> Required work: Determine the number of lines of the records below that include "sqrt". Respond with the number and no other text.

> Data:
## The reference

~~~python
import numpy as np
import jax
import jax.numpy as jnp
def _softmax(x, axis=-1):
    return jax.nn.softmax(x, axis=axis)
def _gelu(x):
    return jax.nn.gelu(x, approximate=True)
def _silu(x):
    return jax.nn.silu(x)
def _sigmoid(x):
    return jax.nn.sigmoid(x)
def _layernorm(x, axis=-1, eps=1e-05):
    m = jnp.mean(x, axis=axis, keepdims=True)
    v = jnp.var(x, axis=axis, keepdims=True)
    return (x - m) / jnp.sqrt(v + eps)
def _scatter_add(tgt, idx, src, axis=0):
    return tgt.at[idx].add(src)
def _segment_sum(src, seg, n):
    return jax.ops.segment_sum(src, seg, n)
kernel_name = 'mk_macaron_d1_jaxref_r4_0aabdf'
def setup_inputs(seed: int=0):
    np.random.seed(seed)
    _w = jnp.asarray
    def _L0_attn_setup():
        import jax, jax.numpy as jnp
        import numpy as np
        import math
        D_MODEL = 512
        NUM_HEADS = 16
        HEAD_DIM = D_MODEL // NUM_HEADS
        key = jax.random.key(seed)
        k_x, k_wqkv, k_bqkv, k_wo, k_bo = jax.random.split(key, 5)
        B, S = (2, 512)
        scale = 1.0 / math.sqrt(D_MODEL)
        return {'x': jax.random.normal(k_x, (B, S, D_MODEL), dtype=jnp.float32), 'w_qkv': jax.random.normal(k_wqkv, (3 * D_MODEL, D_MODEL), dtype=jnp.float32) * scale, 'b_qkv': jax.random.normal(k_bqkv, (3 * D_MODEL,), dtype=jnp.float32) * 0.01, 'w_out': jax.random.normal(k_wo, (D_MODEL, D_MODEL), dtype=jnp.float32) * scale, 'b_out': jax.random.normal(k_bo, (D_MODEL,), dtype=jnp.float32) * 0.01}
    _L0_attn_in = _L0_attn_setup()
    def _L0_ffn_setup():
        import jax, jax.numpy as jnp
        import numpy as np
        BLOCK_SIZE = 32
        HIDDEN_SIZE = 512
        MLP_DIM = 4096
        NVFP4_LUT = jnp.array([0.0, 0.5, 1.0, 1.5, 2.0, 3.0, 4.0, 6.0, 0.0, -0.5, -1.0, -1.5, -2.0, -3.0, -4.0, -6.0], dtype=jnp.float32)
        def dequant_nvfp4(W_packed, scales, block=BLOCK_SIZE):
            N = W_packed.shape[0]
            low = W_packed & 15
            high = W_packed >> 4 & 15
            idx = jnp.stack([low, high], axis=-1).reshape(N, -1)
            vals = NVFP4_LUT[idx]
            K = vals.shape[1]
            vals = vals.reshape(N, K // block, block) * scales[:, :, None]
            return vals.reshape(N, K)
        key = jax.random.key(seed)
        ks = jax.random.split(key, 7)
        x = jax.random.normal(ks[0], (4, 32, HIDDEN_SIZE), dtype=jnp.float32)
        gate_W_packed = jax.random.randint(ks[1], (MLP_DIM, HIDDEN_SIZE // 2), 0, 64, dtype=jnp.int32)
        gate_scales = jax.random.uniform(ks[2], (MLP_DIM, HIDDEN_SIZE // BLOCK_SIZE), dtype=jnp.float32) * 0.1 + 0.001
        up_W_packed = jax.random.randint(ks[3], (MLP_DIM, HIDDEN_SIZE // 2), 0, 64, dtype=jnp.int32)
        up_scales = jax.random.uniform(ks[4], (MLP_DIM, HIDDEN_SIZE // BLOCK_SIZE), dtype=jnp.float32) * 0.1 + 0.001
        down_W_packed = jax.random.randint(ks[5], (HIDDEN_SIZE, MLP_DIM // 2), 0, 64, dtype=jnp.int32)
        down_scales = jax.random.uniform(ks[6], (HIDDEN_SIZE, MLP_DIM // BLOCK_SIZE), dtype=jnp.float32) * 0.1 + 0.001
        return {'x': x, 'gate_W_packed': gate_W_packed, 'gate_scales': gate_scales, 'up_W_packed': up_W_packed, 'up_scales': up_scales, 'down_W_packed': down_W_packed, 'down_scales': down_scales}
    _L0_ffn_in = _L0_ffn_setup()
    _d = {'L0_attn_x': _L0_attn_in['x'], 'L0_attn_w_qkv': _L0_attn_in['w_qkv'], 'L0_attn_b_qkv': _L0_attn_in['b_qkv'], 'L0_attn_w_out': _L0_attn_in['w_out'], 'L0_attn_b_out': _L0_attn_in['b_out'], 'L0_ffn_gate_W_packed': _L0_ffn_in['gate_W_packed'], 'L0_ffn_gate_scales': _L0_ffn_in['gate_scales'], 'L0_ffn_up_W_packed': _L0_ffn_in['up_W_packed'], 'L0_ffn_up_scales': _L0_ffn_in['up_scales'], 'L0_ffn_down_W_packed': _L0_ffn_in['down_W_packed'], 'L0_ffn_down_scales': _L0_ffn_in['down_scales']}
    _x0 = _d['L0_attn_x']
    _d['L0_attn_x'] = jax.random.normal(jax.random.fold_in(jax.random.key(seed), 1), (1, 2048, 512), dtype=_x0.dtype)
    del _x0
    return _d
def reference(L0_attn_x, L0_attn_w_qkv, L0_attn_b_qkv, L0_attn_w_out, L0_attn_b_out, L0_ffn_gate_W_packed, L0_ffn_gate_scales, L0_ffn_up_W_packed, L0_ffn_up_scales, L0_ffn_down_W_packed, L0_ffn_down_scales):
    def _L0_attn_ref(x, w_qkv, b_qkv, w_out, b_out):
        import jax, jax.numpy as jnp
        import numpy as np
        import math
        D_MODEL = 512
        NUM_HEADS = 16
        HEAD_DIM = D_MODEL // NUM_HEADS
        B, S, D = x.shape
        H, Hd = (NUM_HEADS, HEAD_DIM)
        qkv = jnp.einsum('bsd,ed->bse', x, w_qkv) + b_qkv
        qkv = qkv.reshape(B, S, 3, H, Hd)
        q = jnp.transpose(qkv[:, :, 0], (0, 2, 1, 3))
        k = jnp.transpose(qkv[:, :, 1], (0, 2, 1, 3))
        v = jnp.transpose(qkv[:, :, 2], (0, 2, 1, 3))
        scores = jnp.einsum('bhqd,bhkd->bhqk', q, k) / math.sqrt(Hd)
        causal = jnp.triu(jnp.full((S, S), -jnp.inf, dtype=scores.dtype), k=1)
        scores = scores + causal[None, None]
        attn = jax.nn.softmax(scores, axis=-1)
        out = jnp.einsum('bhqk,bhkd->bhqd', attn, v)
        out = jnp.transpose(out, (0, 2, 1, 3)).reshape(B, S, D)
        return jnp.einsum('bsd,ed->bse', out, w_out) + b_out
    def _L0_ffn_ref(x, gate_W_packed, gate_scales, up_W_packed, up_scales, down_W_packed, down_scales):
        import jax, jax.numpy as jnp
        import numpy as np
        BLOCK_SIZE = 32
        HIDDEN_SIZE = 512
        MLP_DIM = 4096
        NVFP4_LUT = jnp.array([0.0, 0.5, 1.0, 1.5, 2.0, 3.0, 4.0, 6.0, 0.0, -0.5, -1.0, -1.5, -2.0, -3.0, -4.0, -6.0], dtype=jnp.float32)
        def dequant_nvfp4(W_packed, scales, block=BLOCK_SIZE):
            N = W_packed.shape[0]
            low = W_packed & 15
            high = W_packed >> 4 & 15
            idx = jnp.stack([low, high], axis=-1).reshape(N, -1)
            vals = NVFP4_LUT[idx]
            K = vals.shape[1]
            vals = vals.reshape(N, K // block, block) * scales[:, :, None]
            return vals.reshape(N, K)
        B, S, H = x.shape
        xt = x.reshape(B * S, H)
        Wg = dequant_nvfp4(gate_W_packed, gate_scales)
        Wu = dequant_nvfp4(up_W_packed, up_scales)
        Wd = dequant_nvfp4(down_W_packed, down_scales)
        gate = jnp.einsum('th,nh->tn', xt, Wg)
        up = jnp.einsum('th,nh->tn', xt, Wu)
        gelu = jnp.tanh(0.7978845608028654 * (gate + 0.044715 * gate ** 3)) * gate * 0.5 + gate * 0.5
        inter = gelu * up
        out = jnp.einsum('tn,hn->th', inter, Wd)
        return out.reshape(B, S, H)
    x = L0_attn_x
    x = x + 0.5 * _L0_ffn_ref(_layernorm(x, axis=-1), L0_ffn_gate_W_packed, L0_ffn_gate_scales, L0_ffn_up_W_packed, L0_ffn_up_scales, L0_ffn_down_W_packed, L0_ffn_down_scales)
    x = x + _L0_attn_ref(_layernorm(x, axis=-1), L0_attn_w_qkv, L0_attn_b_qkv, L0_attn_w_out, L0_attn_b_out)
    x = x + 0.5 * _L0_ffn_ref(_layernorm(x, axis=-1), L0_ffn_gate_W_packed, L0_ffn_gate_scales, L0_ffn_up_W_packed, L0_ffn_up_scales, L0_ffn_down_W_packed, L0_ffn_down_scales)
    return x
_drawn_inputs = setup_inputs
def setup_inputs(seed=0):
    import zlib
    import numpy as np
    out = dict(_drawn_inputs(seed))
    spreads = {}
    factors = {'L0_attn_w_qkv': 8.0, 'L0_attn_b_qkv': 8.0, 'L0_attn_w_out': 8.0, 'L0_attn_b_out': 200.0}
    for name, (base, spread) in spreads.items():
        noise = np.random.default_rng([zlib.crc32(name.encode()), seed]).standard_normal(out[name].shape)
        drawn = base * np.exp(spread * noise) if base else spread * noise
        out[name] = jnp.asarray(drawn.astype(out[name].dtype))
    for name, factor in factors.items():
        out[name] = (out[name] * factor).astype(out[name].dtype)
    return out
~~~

> Result of the exercise: 3